The moon may shine when struck by the sun’s rays, and day by day turn that light more straightly to our sight, the more she retires from the sun’s orb, until opposite him she has glowed with quite full light and, as she rises, towering on high, has seen his setting; then little by little she must needs retire back again, and, as it were, hide her light, the nearer she glides now to the sun’s fire from the opposite quarter through the orbit of the signs; as those have it, who picture that the moon is like a ball, and keeps to the path of her course below the sun. There is also a way by which she can roll on with her own light, and yet show changing phases of brightness. For there may be another body, which is borne on and glides together with her, in every way obstructing and obscuring her; yet it cannot be seen, because it is borne on without light.

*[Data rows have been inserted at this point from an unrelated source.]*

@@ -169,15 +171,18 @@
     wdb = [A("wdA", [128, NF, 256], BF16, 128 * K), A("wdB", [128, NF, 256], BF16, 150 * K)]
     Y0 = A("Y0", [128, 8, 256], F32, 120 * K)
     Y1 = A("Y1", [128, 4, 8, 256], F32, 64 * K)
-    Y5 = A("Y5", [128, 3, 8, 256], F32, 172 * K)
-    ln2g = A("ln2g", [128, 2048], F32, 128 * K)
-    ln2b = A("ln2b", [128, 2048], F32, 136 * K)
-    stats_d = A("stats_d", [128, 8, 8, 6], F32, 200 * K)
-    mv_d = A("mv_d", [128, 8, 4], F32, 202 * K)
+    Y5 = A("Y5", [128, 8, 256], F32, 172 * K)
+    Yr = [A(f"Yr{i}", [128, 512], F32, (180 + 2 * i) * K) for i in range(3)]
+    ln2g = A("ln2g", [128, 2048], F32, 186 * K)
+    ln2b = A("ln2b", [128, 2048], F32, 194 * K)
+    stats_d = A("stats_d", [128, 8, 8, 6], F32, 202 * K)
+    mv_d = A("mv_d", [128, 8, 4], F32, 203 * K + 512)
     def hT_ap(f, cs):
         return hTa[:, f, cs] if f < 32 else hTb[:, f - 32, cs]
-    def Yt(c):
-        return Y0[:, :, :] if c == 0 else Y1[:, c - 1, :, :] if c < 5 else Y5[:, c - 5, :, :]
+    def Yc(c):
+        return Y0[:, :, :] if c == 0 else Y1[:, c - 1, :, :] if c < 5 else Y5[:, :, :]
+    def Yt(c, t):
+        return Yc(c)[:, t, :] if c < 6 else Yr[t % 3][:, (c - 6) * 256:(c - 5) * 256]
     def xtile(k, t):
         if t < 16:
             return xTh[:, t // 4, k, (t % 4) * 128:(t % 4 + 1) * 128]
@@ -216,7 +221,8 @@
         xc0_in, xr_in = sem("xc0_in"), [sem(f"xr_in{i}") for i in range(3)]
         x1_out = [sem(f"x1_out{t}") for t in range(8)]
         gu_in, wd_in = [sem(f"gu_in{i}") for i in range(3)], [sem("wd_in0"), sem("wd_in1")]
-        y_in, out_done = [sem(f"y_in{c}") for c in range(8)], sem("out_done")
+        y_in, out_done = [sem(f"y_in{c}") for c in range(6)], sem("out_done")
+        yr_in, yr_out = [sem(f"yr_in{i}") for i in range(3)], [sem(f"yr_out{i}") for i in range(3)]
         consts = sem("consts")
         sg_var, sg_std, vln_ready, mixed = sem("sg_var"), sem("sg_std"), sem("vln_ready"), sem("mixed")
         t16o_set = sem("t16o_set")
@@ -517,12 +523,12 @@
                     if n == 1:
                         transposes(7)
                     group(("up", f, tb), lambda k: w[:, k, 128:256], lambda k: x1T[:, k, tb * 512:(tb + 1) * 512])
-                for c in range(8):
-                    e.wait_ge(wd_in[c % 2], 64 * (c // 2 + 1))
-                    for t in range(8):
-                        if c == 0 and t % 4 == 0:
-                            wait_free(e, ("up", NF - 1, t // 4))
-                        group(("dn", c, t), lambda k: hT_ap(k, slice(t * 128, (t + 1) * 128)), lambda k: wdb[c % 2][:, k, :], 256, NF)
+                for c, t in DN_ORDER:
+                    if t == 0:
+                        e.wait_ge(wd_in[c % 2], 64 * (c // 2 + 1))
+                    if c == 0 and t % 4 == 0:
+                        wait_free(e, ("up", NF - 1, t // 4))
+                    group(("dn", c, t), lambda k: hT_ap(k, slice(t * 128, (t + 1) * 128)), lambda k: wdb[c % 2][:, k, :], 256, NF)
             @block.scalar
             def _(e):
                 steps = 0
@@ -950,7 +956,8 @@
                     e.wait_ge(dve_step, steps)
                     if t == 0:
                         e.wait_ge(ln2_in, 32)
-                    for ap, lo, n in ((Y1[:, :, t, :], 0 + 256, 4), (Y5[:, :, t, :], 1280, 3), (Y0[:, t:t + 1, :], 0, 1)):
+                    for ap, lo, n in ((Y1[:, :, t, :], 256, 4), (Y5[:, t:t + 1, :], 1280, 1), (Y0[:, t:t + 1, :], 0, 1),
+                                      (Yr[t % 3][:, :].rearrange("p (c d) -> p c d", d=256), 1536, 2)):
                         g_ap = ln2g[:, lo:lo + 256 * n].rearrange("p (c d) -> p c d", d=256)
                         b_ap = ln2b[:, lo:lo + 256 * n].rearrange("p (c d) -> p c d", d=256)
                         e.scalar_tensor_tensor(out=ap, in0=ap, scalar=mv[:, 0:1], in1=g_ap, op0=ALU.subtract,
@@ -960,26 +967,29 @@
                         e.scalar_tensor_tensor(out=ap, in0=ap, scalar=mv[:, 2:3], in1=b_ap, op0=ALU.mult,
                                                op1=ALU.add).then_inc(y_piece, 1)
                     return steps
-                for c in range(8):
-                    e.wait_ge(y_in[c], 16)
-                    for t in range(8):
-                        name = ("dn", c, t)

Or she may turn round, just like, if it so chance, the sphere of a ball, tinged over half its surface with gleaming light, and so by turning round the sphere produces changing phases, until she turns to our sight and open eyes that side, whichever it be, that is endowed with fires; and then little by little she twists back again and carries away from us the light-giving part of the round mass of the ball; as the Babylonian teaching of the Chaldaeans, denying the science of the astronomers, essays to prove in opposition; just as if what each of them fights for may not be the truth, or there were any cause why you should venture to adopt the one less than the other.